Have there been any studies done on the overhead imposed by XML? We
are evaluating whether or not XML imposes an unacceptable overhead for
severely resource constrained devices in M2M (Machine-to-Machine)
deployments. These devices are expected to be very cheap (< $10) and
are expected to run on battery power for years.

Any pointers will be appeciated.

Regards,
Bhat
 
Reply With Quote
 
 
 
 
Peter Flynn
Guest
Posts: n/a
 
      02-14-2011
On 14/02/11 21:19, Generic Usenet Account <(E-Mail Removed)> wrote
in comp.text.tex:
> Greetings,
>
> Have there been any studies done on the overhead imposed by XML? We
> are evaluating whether or not XML imposes an unacceptable overhead for
> severely resource constrained devices in M2M (Machine-to-Machine)
> deployments. These devices are expected to be very cheap (< $10) and
> are expected to run on battery power for years.
>
> Any pointers will be appreciated.


I think it depends how *much* XML is "unacceptable". Parsing a very
small, well-formed instance, with no reference to DTDs or Schemas, such
as a simple config file, would not appear to present much difficulty,
and there are libraries for the major scripting languages that could be
cut down for the purpose.

Larger files of the "Data" genre may also be "acceptable", as they do
not typically use mixed content, and rarely descend much below 4-5
levels IMHE. "Document" files (eg DocBook, XHTML, TEI, etc) by contrast
can be arbitrarily complex and may nest markup to a considerable depth;
TEI in particular. In both cases, a definition of "severely restrained"
would be needed: is this memory, speed, bandwidth, or what? (or all three?).

You might want to talk to some of the utility and application authors
who have implemented some very fast XML software, and see what their
approach was. I'm not a computer scientist, so I don't know how you
would measure the balance between the demands of XML and the demands of
the implementation language, but I would expect that there are metrics
for this which would let you take the platform restrictions into account.

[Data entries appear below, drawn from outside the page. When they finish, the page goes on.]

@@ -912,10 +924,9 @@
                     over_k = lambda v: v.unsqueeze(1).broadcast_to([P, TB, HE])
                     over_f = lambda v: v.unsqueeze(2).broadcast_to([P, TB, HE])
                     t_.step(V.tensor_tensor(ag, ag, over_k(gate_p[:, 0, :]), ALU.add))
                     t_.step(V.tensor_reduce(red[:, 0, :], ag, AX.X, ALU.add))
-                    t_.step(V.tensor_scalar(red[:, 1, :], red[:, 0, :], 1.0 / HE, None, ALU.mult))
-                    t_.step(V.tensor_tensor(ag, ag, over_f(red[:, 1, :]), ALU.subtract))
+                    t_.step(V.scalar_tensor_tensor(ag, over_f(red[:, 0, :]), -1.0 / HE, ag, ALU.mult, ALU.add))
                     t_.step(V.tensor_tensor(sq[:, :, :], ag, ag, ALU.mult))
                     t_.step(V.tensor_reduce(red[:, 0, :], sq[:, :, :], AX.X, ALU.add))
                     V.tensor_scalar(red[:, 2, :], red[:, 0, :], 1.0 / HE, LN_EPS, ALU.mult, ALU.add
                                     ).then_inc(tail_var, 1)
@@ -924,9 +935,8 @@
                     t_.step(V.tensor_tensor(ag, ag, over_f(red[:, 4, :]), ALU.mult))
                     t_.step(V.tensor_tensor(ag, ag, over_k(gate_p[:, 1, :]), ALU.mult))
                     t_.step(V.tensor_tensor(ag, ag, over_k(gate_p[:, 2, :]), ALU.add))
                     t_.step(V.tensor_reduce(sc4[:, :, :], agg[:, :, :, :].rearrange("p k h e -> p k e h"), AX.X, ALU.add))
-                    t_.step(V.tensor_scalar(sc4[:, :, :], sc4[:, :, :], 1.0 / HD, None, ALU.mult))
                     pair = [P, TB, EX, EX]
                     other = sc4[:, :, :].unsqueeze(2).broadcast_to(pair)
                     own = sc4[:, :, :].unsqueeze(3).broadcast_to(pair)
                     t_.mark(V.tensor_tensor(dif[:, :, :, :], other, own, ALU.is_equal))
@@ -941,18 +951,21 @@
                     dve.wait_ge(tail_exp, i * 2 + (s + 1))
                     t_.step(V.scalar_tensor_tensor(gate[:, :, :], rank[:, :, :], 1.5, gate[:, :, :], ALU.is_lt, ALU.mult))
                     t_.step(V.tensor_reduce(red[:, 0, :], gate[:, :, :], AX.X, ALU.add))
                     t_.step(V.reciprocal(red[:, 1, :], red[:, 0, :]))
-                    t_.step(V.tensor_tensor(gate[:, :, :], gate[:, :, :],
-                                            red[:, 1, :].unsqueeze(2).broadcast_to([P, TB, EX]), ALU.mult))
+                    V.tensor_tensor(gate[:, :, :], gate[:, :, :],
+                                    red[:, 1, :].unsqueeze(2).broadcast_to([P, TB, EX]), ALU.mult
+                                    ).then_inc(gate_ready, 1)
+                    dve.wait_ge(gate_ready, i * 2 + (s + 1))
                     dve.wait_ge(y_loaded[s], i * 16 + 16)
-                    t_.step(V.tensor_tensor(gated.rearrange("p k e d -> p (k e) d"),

There was some discussion of performance and resources at last year's
XML Summerschool in Oxford, mostly in the sessions on JSON vs XML. I'm
not sure that there was a formal conclusion at that stage, but the
consensus seemed to be that they weren't in competition; rather, that
they addresses different requirements. There was also a recent tweet
from Michael Kay implying that there may be JSON support in Saxon 3.x,
which would make serialisation easier.That, however, doesn't address the
problem for small devices that Java is a hog
(http://xmlsummerschool.com)

The underlying implication of the XML Spec is that resources (disk
space, bandwidth, processor speed) would become less and less of a
factor: I'm not sure that we envisaged severely resource-constrained
devices as forming part of the immediate future. But perhaps someone out
there has indeed tested and measured the cycles and bytes needed.

///Peter
--
XML FAQ: http://xml.silmaril.ie/
 
Reply With Quote
 
 
 
 
Joe Kesselman
Guest
Posts: n/a
 
      02-15-2011
On 2/14/2011 4:19 PM, Generic Usenet Account wrote:
> Have there been any studies done on the overhead imposed by XML?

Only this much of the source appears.